Westpac NZ variable rate is 5.95% yet the Cash Rate in Australia is just 0.25% lower. Something's going to break; either the bond market ( interest rates) or the asset market ( property). Take your pick....and neither is good.....
Happy new year all, my ideas below. Looking forward to reflecting on them!
Property
- Auckland to drop 6% overall
- The first quartile houses to drop 6%, median 10%, and upper quartile no movement
- Other main centres to hold up well, finishing where they started
- Regions that have boomed lately without underlying wage growth locally to pull back
Sharemarket NZ
- First few months up
- Big blip on the radar before june, leading to a 7-12% drop
- Everyone to foresee doom, but it will blow over
- Finish the year 1% above where we started
Sharemarket Globally
- The big Digital players to keep growing at double digits
- China to grow 5%, but below growth expectations, which will still cause shivers elsewhere
- AU 4% growth over the year, US to continue surging for a period but hit bumps late year and finish near where it started
- Nothing major up or down overall
Politics
- Labour to push ahead agressively with social policies
- NZF to make lots of noise and thankfully achieve nothing
- A growing acceptance that the 2019 Greens referendum to legalise marijuana will be successful
- Trump and Kim to keep talking and doing nothing
- World to become increasingly wary of China, shadow market etc
Monetary policy/Interest Rates
- 1.75% OCR for the whole year
- Banks to find another 0.2% spread between TD and mortgage rates to meet capital requirements in Australia
- Fed to progress with planned increases
- China making noises about curtailing debt growth, and tightening monetary policy, then doing opposite when low growth becomes apparent
Crypto/Blockchain
- Bitcoin to become slightly more commoditised, and the very small piece of the very big pie of managed funds that will go into it will see it end the year about $20k, with decreasing but still relatively high volatility
- A bunch of other currencies to be 'the next big thing', some will make money, some will never be heard of again
- Lots of talk about how Blockchain will change everything, little to actually happen by EOY 18.
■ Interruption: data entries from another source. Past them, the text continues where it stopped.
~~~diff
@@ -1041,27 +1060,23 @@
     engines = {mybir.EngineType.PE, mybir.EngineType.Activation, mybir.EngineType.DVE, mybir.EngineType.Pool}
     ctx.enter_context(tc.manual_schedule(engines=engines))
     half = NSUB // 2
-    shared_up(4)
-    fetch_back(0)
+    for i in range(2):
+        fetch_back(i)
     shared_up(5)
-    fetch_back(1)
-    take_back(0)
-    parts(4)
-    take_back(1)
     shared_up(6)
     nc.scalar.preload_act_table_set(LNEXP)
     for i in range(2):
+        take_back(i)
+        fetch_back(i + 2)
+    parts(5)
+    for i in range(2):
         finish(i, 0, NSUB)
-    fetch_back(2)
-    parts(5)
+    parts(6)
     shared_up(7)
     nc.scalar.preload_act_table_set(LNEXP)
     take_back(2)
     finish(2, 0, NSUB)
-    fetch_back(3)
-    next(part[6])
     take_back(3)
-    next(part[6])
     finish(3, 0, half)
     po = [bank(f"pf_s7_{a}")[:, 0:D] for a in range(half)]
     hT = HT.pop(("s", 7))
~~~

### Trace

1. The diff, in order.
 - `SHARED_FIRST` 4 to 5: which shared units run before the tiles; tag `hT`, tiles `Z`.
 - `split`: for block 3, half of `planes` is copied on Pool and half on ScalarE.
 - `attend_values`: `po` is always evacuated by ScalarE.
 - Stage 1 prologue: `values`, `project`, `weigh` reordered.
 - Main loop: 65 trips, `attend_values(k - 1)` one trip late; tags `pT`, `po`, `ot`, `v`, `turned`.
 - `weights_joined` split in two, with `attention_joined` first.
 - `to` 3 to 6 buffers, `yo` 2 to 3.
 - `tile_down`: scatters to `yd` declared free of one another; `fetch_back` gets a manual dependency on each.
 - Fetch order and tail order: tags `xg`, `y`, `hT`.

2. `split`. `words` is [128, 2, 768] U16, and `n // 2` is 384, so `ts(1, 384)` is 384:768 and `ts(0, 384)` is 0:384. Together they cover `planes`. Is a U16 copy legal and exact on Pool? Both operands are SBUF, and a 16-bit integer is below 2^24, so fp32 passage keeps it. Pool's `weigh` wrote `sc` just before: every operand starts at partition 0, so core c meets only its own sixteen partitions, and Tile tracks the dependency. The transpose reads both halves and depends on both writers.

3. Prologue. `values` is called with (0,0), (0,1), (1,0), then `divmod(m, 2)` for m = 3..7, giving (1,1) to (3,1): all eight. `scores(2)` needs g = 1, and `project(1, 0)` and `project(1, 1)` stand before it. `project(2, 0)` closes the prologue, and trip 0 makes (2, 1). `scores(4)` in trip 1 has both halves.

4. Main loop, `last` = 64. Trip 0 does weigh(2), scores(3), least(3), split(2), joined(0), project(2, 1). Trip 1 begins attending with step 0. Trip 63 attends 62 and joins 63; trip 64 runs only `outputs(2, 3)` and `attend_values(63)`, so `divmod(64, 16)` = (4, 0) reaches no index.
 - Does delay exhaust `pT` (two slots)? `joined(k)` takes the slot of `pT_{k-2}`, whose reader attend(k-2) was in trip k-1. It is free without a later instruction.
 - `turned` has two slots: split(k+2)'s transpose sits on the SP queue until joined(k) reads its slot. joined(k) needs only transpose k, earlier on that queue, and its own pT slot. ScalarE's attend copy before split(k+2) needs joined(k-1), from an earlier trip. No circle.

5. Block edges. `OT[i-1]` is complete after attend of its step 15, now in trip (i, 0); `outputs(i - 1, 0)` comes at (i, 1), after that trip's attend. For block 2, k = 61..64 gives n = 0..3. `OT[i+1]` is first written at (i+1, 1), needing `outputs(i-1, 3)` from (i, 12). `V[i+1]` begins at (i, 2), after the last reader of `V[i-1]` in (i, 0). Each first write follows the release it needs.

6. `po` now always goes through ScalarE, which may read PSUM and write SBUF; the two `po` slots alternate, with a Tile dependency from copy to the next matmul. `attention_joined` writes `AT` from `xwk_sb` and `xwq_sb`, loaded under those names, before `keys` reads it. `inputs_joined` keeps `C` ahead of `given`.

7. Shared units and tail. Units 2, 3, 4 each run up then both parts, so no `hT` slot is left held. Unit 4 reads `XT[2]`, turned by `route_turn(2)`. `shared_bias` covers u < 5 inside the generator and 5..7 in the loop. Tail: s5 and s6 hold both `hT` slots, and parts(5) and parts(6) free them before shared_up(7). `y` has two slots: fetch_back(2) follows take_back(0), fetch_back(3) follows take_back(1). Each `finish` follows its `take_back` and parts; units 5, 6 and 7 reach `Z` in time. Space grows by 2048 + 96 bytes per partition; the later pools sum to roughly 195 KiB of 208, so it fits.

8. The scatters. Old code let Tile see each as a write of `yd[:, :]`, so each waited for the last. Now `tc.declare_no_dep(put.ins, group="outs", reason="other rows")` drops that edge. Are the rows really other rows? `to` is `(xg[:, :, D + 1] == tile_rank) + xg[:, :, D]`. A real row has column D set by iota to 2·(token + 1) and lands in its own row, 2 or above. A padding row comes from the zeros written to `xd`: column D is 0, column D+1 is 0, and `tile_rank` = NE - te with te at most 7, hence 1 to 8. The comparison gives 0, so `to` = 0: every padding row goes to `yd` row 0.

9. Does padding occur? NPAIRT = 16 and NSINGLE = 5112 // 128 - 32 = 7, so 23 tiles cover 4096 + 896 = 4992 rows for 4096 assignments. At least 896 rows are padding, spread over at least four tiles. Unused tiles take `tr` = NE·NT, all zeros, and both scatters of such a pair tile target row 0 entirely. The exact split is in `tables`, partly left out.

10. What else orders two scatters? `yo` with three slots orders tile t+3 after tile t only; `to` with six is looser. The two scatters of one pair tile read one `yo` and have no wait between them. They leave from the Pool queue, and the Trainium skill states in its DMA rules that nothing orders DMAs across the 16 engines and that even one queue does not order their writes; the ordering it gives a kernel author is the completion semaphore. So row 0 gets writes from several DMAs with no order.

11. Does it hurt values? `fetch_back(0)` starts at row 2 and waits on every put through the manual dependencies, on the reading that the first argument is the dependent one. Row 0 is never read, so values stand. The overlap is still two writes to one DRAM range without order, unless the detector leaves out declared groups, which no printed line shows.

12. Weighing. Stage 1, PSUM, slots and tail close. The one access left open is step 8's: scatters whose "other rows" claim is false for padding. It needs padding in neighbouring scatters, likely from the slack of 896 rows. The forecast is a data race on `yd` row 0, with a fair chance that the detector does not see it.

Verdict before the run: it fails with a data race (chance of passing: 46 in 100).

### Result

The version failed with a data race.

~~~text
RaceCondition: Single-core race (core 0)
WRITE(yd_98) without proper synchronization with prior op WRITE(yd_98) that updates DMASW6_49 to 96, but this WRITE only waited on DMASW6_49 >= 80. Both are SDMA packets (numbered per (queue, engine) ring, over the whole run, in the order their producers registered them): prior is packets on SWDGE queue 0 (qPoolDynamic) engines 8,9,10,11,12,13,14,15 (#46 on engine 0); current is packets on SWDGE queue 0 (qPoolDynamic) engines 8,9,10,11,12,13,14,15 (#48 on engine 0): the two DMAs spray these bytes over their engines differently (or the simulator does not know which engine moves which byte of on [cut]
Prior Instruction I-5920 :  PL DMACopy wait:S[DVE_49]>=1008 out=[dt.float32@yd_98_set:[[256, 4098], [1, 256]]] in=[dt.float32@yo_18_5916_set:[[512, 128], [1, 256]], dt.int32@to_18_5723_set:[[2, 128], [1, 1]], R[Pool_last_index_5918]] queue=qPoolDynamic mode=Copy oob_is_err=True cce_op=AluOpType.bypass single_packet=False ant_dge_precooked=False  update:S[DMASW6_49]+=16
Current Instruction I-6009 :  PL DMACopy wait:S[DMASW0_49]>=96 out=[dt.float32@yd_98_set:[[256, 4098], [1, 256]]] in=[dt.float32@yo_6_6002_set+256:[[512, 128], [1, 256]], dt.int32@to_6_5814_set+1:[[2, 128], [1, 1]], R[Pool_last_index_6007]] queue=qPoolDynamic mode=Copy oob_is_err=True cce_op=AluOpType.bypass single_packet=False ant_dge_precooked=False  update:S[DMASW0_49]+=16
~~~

Hi All ... I read this today and thought I might share it with everyone here as I expect most will be interested ... sorry, these are not my predictions but are related to what the future may hold for us all:
" An interesting talk by the Head of Daimler Benz.
A bit mind blowing to say the least! He predicted an interesting concept of what could lie ahead.
In a recent interview, the Head of Daimler Benz (Mercedes Benz) said their competitors are no longer other car companies, but Tesla (obviously), and now, Google, Apple, Amazon 'et al' are……
Software will disrupt most traditional industries in the next 5-10 years
Uber is just a software tool, they don't own any cars, and are now the biggest taxi company in the world.
Airbnb is now the biggest hotel company in the world, although they don't own any properties.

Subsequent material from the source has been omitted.